Efficacy and toxicity in scheduled intravesical gemcitabine versus Bacille Calmette-Guérin for Ta and T1 bladder cancer: a systematic review and meta-analysis

Introduction

Intravesical Bacille Calmette-Guérin (BCG) instillation after transurethral resection of bladder tumor (TURBT) has been the standard treatment of intermediate- and high-risk non-muscle invasive bladder cancer (NMIBC) in the last decade (1). However, 35.2–40.4% of patients will relapse in the short term after BCG instillation (2,3). The patients who progress to muscle invasive bladder cancers (MIBCs), accounting for one-third of NMIBC patients receiving BCG treatment, have a much poor prognosis and quality of life (3-5). The high incidence of local and systemic complications of BCG instillation negatively impacts patient’s compliance and leads to a high proportion of withdrawal (6,7). After two manufacturers announced the halt or severe reduction of BCG production, BCG strain is under a worldwide shortage (8). The development of alternative treatment with better efficacy and tolerance is imperative.

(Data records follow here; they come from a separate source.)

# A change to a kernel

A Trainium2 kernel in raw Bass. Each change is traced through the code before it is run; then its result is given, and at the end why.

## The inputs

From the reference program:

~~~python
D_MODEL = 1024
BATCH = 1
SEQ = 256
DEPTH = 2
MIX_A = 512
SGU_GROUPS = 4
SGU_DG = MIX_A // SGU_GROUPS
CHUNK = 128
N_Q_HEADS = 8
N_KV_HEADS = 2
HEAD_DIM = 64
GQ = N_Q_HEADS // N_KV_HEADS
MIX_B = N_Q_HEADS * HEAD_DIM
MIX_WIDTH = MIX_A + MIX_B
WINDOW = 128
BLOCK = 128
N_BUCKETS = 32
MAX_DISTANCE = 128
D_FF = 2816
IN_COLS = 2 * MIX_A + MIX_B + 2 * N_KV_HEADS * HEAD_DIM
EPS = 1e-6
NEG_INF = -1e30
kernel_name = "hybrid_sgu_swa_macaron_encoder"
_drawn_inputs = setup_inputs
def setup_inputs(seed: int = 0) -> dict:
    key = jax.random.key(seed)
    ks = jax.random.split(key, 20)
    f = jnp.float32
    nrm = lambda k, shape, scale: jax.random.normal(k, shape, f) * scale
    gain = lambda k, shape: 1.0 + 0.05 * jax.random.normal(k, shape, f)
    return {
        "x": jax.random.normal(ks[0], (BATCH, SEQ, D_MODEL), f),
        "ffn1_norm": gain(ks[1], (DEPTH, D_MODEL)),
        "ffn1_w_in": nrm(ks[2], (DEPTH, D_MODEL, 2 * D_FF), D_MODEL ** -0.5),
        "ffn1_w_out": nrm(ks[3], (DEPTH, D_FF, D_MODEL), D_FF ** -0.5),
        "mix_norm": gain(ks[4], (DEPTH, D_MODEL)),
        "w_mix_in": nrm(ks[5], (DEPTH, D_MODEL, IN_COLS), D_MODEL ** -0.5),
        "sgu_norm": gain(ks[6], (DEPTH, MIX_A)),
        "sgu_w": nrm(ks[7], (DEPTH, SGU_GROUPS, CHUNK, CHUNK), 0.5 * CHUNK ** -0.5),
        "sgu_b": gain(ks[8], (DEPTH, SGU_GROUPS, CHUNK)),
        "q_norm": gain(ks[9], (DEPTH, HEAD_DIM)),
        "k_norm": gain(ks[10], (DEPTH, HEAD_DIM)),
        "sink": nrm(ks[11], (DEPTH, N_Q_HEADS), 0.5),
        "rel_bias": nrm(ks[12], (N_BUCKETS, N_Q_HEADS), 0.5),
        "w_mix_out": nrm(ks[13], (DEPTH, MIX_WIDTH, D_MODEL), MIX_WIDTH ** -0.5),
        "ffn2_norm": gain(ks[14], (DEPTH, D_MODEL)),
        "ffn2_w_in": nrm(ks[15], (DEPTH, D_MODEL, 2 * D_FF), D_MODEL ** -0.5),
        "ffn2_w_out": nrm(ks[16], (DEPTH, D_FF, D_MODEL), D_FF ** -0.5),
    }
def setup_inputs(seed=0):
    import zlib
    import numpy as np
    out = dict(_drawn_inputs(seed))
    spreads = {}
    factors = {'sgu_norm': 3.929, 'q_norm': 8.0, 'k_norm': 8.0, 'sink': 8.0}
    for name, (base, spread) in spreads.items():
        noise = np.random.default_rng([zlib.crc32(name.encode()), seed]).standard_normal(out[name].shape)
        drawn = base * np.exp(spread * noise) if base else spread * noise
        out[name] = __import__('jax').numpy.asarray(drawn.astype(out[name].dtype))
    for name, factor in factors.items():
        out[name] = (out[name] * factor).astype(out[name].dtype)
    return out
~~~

Gemcitabine (GEM) is an antimetabolite pyrimidine analog with a broad spectrum of antitumor activity. Recent researches investigated its preventive effect on tumor recurrence and progression in NMIBC compared with BCG, but indicating opposite outcomes. A randomized controlled trial (RCT) recruited high risk superficial bladder cancer and found that the recurrence rate was 28.1% for the BCG group and 53.1% for the GEM group (9). Conversely, another phase 2 RCT revealed that intravesical GEM could significantly improve recurrence-free survival (RFS) than BCG in BCG failure patients with high-risk NMIBC (10). A systematic review with qualitative synthesis is required to clarify whether GEM can be an alternative drug for BCG.

A previous meta-analysis included four RCTs and one case-control study, identifying similar efficacy when compared GEM to BCG (11). The study synthesized evidence using risk ratio instead of hazard ratio (HR), which might ignore time effect for RFS and progression-free survival (PFS). Furthermore, a multicenter RCT meeting the selection criteria was not included in this study (10). Therefore, the present work aims to evaluate the efficacy and toxicity of scheduled GEM and BCG in patients with NMIBC using extracted HR. We present the following article in accordance with the PRISMA reporting checklist (12) (available at https://dx.doi.org/10.21037/tcr-21-291).

Methods

Data sources and search strategy

The literature search was conducted by two reviewers (JL Lu and QD Xia). We retrieved four electronic databases (Ovid Medline, Embase, Web of Science, Cochrane Library) from the commencement of the database to July 7, 2020, without language restrictions. Grey literature was searched in the American Society of Clinical Oncology (ASCO) conference abstract, the European Society of Medical Oncology (ESMO) conference abstract, and the National Institute of Health (NIH) website (www.clinicaltrials.gov). The search terms were used in the following strategy: (bladder tumor OR bladder cancer OR urinary bladder neoplasm OR bladder neoplasm OR bladder carcinoma OR urothelium carcinoma OR urothelium tumor) AND (((((non or not) AND (invas* OR invad* OR infiltrat*)) OR noninvas* OR noninvad* OR noninfiltrat*) AND muscle*) OR (cis OR Tis OR Ta OR T1a OR T1b OR superficial)) AND (Bacillus Calmette Guerin OR BCG OR gemcitabine OR GEM). Disagreement during study selection was resolved by consensus with a supervisor (SG Wang).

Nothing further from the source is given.